Stored items from a collection

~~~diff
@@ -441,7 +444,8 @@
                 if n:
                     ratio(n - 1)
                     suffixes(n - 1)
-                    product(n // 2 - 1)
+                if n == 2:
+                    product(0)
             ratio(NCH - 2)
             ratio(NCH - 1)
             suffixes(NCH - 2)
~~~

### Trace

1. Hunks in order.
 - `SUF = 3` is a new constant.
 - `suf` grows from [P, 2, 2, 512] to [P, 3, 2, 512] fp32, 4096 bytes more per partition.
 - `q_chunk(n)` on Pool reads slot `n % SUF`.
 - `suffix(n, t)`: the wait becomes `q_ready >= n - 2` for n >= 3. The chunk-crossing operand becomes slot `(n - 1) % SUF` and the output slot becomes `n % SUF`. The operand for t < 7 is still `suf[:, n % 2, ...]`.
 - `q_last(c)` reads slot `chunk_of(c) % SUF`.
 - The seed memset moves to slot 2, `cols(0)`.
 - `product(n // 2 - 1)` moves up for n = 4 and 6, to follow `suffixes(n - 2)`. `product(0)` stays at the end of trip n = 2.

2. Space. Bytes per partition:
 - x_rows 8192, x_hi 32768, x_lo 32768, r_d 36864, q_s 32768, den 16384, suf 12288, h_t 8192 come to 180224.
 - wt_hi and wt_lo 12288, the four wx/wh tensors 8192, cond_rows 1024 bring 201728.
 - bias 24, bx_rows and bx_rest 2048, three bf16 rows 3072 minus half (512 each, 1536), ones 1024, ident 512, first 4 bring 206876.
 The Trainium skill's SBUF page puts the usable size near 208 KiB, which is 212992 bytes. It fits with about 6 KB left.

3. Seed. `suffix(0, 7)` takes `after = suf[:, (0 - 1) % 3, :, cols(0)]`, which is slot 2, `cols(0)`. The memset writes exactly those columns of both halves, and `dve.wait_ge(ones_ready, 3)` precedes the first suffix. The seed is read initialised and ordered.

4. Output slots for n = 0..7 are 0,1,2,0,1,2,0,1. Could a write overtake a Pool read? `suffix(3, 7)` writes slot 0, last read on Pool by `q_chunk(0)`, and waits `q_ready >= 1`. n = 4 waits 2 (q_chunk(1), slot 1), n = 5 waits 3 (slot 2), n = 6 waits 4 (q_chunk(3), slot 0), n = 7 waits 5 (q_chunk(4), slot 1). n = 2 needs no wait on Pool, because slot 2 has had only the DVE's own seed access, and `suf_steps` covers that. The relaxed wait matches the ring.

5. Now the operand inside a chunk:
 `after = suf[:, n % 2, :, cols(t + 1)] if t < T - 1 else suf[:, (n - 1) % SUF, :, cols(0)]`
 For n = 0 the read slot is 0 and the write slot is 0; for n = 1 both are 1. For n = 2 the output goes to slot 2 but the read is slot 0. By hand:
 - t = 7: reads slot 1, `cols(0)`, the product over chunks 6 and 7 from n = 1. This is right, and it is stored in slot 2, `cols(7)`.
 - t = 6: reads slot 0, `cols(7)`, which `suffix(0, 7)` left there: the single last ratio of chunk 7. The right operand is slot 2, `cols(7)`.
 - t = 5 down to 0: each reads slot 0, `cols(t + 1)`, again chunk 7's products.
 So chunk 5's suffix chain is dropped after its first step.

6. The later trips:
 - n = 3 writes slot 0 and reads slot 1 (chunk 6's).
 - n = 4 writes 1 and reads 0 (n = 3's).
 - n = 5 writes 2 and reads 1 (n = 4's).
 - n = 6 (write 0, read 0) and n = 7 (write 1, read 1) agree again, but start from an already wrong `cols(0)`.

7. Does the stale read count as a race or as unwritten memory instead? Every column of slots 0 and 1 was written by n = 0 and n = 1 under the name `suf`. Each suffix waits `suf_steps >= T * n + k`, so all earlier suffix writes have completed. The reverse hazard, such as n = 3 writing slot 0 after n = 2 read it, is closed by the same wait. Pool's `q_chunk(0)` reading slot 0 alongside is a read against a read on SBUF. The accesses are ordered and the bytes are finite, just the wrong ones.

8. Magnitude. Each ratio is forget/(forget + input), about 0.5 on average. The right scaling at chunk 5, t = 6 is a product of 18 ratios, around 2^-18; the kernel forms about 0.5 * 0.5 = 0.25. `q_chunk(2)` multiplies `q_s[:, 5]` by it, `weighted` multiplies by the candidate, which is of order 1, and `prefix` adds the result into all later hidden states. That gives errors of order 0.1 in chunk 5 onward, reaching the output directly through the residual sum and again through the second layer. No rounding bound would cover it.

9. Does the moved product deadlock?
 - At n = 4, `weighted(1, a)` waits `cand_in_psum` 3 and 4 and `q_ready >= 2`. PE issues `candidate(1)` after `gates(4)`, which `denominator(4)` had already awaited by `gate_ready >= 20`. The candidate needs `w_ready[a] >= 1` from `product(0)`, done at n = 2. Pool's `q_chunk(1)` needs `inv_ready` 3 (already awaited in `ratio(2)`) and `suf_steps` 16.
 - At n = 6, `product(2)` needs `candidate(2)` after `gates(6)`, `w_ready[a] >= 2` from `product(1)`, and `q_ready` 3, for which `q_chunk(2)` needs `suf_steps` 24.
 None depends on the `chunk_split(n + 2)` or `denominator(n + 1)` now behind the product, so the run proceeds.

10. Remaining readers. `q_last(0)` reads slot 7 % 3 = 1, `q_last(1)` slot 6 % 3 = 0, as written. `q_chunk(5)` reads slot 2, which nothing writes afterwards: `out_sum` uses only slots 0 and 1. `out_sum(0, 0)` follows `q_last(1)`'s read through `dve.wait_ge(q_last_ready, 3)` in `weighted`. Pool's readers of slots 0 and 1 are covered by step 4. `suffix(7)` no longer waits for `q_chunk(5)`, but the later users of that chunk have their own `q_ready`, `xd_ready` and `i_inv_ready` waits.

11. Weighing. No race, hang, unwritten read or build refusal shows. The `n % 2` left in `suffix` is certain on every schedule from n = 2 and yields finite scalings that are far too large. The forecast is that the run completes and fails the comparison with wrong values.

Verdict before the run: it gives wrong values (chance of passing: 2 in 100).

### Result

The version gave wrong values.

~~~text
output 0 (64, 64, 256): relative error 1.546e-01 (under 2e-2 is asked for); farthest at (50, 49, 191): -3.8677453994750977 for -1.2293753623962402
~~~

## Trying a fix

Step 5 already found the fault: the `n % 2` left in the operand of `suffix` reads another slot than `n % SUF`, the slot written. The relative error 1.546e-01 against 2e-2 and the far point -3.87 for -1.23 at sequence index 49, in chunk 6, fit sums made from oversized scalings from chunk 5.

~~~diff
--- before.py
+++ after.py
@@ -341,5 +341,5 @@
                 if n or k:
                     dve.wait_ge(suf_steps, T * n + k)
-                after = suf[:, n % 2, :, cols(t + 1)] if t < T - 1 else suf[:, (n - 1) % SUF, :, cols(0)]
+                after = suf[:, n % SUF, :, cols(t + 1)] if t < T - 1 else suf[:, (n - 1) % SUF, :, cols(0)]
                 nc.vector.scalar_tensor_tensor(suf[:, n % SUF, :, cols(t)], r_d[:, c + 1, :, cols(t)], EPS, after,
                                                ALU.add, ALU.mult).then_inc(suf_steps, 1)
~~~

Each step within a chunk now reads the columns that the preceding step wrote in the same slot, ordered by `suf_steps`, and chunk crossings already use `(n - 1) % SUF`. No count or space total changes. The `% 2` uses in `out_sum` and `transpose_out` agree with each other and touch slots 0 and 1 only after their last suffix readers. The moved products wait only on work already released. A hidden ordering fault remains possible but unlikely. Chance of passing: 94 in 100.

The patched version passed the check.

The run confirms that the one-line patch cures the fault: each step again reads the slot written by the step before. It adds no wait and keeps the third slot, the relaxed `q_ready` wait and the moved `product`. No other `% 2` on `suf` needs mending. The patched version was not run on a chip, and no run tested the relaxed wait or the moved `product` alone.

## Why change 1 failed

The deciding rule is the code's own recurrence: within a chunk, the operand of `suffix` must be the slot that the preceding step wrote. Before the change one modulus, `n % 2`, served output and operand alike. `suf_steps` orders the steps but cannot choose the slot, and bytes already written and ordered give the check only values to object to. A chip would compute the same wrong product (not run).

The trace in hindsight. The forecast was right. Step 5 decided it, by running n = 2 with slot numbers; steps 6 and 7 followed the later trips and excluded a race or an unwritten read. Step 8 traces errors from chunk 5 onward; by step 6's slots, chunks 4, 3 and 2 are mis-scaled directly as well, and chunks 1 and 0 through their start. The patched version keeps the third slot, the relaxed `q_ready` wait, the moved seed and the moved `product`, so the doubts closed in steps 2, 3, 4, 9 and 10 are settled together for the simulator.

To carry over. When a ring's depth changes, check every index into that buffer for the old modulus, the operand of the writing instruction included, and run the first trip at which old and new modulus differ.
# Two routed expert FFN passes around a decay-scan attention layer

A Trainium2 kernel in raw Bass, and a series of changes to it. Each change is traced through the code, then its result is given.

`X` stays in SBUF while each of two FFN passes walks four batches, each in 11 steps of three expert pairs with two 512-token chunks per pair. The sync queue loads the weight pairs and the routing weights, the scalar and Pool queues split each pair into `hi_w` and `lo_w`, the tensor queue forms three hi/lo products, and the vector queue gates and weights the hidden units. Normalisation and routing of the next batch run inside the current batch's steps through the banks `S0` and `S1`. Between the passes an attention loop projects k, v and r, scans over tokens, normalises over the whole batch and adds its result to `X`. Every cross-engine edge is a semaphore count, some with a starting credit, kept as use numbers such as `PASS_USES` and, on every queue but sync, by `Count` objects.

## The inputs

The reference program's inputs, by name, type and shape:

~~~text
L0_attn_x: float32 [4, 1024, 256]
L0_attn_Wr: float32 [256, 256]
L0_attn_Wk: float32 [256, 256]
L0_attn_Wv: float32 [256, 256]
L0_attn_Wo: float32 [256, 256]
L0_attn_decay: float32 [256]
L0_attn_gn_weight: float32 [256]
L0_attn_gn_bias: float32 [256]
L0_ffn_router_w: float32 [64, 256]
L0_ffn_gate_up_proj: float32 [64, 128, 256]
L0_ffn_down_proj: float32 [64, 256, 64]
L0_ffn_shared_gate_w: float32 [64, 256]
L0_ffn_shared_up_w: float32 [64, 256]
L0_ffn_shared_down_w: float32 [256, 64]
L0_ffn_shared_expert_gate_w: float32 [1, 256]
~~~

Directions:
Return exactly the lines from the beginning of the data above through the one containing "on Pool reads", please. Include both end lines and add nothing else.

Solution below:
~~~diff
@@ -441,7 +444,8 @@
                 if n:
                     ratio(n - 1)
                     suffixes(n - 1)
-                    product(n // 2 - 1)
+                if n == 2:
+                    product(0)
             ratio(NCH - 2)
             ratio(NCH - 1)
             suffixes(NCH - 2)
~~~

### Trace

1. Hunks in order.
 - `SUF = 3` is a new constant.
 - `suf` grows from [P, 2, 2, 512] to [P, 3, 2, 512] fp32, 4096 bytes more per partition.
 - `q_chunk(n)` on Pool reads slot `n % SUF`.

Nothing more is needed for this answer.